WHAT YOU NEED TO DO: Copy out the lines of the records below, and only those lines, from the one with "L1_xattn_W_a: float32 [256, 256]" through the one with "L2_xattn_W_qv: float32 [1024, 256]", exactly as they appear.

RECORDS SUPPLIED:
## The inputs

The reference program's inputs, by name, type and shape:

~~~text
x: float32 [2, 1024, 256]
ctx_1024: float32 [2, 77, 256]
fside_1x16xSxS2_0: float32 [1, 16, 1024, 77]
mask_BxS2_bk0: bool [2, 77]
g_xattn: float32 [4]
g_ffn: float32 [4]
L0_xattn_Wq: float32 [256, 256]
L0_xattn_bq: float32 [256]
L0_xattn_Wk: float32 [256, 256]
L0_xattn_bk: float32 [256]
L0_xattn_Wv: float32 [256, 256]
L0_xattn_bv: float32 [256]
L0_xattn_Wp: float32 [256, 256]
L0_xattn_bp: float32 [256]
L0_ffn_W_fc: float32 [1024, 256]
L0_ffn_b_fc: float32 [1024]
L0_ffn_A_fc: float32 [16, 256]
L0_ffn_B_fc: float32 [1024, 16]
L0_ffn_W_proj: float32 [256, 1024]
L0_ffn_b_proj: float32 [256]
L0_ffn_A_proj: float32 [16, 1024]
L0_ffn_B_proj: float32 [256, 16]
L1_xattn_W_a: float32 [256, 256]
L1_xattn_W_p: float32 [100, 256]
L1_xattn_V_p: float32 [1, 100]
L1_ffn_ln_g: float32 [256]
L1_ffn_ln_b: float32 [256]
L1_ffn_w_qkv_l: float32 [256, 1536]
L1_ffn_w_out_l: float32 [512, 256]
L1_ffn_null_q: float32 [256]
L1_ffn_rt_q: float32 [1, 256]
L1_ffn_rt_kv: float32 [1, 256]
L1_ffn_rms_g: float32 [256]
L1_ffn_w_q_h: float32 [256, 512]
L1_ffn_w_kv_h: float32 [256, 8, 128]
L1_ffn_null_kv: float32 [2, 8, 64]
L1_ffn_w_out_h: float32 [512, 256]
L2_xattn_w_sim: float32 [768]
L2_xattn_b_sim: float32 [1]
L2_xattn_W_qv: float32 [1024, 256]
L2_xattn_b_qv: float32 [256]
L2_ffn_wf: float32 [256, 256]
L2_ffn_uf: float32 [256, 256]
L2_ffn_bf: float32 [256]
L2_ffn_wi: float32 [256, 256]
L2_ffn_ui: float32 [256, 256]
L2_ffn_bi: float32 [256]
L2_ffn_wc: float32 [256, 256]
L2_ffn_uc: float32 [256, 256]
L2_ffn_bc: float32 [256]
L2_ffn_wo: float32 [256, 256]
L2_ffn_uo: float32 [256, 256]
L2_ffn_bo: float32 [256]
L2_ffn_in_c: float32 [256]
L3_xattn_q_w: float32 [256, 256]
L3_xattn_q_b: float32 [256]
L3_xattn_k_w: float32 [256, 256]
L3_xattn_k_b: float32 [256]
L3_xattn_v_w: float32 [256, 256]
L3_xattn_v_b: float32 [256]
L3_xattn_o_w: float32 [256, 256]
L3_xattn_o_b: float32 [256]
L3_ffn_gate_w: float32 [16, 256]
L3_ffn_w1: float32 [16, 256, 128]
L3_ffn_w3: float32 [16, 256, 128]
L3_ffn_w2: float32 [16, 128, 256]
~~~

PROBLEM SOLUTION:
L1_xattn_W_a: float32 [256, 256]
L1_xattn_W_p: float32 [100, 256]
L1_xattn_V_p: float32 [1, 100]
L1_ffn_ln_g: float32 [256]
L1_ffn_ln_b: float32 [256]
L1_ffn_w_qkv_l: float32 [256, 1536]
L1_ffn_w_out_l: float32 [512, 256]
L1_ffn_null_q: float32 [256]
L1_ffn_rt_q: float32 [1, 256]
L1_ffn_rt_kv: float32 [1, 256]
L1_ffn_rms_g: float32 [256]
L1_ffn_w_q_h: float32 [256, 512]
L1_ffn_w_kv_h: float32 [256, 8, 128]
L1_ffn_null_kv: float32 [2, 8, 64]
L1_ffn_w_out_h: float32 [512, 256]
L2_xattn_w_sim: float32 [768]
L2_xattn_b_sim: float32 [1]
L2_xattn_W_qv: float32 [1024, 256]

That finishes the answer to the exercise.